• _Task statement_
When you reach the line containing "for name, factor" in the data below, reproduce it and every line that follows, exactly and without additions.

• _Saved data entries_
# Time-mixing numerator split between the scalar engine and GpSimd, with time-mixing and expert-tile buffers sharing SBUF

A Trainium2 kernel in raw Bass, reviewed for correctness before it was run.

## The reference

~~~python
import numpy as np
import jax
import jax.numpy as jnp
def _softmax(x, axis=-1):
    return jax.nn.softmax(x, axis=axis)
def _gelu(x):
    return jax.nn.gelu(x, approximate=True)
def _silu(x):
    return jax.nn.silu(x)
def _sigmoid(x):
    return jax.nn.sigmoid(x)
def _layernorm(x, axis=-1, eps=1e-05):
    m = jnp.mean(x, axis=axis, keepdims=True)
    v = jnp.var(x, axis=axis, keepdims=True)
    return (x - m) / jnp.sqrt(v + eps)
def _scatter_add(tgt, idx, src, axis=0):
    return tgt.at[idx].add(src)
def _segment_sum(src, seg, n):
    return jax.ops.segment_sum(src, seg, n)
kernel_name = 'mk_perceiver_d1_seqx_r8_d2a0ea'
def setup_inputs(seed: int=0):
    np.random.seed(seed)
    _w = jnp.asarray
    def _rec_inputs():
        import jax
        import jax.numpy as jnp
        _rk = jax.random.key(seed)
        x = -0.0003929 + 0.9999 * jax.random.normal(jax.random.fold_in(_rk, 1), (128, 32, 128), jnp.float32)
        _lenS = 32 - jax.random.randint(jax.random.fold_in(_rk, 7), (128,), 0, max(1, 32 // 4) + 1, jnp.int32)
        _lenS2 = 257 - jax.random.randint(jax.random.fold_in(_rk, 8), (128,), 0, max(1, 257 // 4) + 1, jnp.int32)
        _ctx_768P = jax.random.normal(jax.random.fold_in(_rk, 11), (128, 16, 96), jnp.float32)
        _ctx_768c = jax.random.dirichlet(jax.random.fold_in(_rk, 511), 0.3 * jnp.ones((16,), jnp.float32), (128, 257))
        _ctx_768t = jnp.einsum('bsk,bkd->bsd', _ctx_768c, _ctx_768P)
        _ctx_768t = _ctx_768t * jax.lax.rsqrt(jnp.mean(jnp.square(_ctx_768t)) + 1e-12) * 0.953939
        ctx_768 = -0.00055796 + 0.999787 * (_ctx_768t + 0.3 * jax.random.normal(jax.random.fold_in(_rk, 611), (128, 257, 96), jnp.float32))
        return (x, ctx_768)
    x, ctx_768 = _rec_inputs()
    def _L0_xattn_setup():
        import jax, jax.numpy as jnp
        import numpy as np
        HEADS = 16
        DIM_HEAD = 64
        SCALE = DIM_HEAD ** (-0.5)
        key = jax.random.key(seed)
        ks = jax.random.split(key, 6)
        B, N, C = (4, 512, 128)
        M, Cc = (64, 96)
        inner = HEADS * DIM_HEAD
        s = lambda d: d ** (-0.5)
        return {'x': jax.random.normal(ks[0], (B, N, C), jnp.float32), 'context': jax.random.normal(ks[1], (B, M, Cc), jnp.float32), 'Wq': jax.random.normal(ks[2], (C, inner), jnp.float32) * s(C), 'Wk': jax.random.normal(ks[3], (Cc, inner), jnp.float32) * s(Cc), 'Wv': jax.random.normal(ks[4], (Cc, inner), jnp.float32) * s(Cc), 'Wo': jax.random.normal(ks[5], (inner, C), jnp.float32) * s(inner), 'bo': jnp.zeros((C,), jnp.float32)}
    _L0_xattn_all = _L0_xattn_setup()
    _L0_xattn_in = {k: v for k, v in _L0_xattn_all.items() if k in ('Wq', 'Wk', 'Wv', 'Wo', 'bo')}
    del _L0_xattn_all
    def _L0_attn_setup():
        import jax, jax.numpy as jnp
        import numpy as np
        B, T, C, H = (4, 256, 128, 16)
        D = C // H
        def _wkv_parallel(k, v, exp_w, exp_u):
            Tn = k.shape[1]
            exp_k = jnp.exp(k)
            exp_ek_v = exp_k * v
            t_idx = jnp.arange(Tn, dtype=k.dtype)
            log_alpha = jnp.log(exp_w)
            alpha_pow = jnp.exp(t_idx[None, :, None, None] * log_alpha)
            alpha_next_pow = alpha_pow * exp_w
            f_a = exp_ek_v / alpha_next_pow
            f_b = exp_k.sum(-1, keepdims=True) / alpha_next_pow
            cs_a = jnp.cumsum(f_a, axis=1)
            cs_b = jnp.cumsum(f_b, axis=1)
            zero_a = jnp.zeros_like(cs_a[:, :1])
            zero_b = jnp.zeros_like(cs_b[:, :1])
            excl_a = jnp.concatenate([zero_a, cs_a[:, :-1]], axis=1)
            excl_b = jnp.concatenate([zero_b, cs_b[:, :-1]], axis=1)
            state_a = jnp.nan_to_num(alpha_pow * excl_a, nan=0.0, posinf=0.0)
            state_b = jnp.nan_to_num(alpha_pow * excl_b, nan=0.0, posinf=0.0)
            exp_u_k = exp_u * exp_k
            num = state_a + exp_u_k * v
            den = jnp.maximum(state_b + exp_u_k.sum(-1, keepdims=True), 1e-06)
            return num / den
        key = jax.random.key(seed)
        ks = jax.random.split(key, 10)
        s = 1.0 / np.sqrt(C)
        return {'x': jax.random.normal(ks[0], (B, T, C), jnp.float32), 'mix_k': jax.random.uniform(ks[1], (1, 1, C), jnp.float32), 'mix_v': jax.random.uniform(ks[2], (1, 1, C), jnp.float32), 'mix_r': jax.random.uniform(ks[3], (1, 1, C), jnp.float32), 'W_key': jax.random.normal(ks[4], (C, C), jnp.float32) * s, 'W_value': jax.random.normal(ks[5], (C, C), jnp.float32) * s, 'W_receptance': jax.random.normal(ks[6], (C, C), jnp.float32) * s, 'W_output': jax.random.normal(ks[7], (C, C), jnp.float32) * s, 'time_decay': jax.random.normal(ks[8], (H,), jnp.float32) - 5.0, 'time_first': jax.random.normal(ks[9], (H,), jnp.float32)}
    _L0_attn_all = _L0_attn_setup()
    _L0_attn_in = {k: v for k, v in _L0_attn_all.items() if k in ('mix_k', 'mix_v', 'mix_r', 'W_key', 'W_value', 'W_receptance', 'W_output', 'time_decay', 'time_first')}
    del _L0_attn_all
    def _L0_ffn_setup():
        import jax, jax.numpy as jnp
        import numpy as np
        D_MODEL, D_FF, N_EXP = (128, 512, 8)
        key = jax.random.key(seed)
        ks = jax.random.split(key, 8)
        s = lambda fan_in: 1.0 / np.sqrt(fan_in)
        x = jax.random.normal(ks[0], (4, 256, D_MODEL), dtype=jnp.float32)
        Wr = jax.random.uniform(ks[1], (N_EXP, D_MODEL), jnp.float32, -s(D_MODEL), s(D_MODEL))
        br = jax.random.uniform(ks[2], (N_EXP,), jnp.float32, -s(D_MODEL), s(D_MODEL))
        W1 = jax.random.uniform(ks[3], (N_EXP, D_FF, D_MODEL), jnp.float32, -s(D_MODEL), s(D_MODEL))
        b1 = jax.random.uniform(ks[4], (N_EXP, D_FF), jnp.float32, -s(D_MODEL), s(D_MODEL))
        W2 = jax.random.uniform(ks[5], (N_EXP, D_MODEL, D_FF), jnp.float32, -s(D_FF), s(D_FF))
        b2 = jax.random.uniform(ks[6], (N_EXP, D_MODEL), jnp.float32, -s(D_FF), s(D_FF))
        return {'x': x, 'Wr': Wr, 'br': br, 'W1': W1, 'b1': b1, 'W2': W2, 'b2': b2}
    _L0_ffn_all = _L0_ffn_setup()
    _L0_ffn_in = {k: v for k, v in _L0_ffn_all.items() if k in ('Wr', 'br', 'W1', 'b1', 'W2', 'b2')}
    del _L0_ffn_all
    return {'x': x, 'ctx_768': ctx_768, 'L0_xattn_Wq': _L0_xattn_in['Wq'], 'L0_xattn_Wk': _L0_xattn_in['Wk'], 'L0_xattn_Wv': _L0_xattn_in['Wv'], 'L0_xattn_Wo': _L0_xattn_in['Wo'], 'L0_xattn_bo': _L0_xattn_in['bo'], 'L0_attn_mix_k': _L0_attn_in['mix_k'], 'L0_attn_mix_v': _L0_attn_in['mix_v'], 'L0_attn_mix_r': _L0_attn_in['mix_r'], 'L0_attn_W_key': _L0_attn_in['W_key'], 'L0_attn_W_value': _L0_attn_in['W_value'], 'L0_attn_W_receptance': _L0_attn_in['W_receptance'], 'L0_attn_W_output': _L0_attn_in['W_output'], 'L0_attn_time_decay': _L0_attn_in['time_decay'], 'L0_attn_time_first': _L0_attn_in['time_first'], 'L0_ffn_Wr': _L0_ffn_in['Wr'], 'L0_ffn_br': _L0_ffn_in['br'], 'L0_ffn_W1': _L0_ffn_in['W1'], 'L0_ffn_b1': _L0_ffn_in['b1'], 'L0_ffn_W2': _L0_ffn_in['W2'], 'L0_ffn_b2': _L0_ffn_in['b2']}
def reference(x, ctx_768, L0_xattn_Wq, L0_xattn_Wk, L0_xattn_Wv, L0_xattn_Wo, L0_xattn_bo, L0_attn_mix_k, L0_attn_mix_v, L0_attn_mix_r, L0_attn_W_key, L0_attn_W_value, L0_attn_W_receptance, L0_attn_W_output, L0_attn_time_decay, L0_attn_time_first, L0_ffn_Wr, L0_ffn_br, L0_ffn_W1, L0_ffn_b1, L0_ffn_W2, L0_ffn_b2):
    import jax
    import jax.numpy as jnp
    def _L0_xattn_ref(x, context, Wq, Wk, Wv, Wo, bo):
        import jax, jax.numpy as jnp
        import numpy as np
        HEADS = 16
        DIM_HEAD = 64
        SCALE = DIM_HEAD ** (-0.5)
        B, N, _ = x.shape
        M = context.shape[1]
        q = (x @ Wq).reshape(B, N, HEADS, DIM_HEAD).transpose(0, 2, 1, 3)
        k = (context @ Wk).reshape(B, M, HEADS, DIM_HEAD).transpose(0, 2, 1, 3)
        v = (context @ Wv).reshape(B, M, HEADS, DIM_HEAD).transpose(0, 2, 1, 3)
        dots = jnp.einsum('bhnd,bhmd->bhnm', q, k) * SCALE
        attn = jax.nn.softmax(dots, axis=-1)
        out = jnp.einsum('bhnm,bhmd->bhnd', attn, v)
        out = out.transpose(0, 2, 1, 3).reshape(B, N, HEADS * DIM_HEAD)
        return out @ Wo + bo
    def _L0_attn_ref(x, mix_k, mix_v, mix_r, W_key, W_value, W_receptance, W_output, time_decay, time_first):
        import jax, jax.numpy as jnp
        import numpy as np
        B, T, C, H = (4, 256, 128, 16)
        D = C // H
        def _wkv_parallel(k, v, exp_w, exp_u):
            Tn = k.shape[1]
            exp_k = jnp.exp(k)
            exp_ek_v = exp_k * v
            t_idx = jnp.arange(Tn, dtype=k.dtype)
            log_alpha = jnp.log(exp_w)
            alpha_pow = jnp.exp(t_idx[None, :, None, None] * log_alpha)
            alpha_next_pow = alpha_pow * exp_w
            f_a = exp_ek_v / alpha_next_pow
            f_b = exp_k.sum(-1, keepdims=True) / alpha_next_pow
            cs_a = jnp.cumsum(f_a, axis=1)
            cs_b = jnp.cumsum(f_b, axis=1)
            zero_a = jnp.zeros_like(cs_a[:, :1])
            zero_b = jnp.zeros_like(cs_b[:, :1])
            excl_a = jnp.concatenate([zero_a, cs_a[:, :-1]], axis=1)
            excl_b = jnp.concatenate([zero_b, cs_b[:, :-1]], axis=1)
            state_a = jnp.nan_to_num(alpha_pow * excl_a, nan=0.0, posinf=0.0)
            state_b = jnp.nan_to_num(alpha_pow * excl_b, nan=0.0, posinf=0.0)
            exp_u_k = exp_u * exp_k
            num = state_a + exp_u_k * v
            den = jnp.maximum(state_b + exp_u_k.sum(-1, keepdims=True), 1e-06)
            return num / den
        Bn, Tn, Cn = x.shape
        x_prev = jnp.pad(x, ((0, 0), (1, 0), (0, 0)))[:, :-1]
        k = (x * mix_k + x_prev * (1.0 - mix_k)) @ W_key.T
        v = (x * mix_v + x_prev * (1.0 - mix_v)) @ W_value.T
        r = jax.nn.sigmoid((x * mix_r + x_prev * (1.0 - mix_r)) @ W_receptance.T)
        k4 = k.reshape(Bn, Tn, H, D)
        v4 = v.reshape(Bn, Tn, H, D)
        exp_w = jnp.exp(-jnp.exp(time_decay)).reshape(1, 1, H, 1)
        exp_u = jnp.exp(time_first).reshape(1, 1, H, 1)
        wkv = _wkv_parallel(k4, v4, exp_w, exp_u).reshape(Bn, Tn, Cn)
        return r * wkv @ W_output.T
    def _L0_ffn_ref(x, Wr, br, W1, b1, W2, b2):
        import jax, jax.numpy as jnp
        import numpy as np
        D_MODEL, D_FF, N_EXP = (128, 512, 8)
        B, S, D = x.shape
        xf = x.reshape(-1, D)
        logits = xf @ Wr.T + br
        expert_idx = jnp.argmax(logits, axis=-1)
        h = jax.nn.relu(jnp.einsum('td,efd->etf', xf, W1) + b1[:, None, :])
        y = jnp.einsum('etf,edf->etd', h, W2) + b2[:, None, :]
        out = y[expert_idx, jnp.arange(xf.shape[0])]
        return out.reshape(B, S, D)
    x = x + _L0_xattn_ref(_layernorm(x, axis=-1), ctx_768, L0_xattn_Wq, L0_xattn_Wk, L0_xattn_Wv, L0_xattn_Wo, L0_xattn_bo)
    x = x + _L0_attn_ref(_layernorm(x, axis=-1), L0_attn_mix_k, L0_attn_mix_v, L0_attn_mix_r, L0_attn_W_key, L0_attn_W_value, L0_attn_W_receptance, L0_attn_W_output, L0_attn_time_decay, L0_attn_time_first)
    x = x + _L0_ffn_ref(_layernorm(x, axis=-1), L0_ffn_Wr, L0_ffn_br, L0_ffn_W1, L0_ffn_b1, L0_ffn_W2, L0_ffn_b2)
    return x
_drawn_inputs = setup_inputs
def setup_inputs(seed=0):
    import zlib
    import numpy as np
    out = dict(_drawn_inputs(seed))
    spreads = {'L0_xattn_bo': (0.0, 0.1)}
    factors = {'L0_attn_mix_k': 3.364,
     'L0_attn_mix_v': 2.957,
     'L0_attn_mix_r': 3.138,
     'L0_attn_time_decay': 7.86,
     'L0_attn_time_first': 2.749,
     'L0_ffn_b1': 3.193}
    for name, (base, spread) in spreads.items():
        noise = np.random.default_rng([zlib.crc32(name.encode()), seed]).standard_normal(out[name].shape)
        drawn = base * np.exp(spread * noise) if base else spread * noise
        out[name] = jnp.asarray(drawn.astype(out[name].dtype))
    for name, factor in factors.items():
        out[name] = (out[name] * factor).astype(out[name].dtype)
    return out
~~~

• _Solution below_
    for name, factor in factors.items():
        out[name] = (out[name] * factor).astype(out[name].dtype)
    return out
~~~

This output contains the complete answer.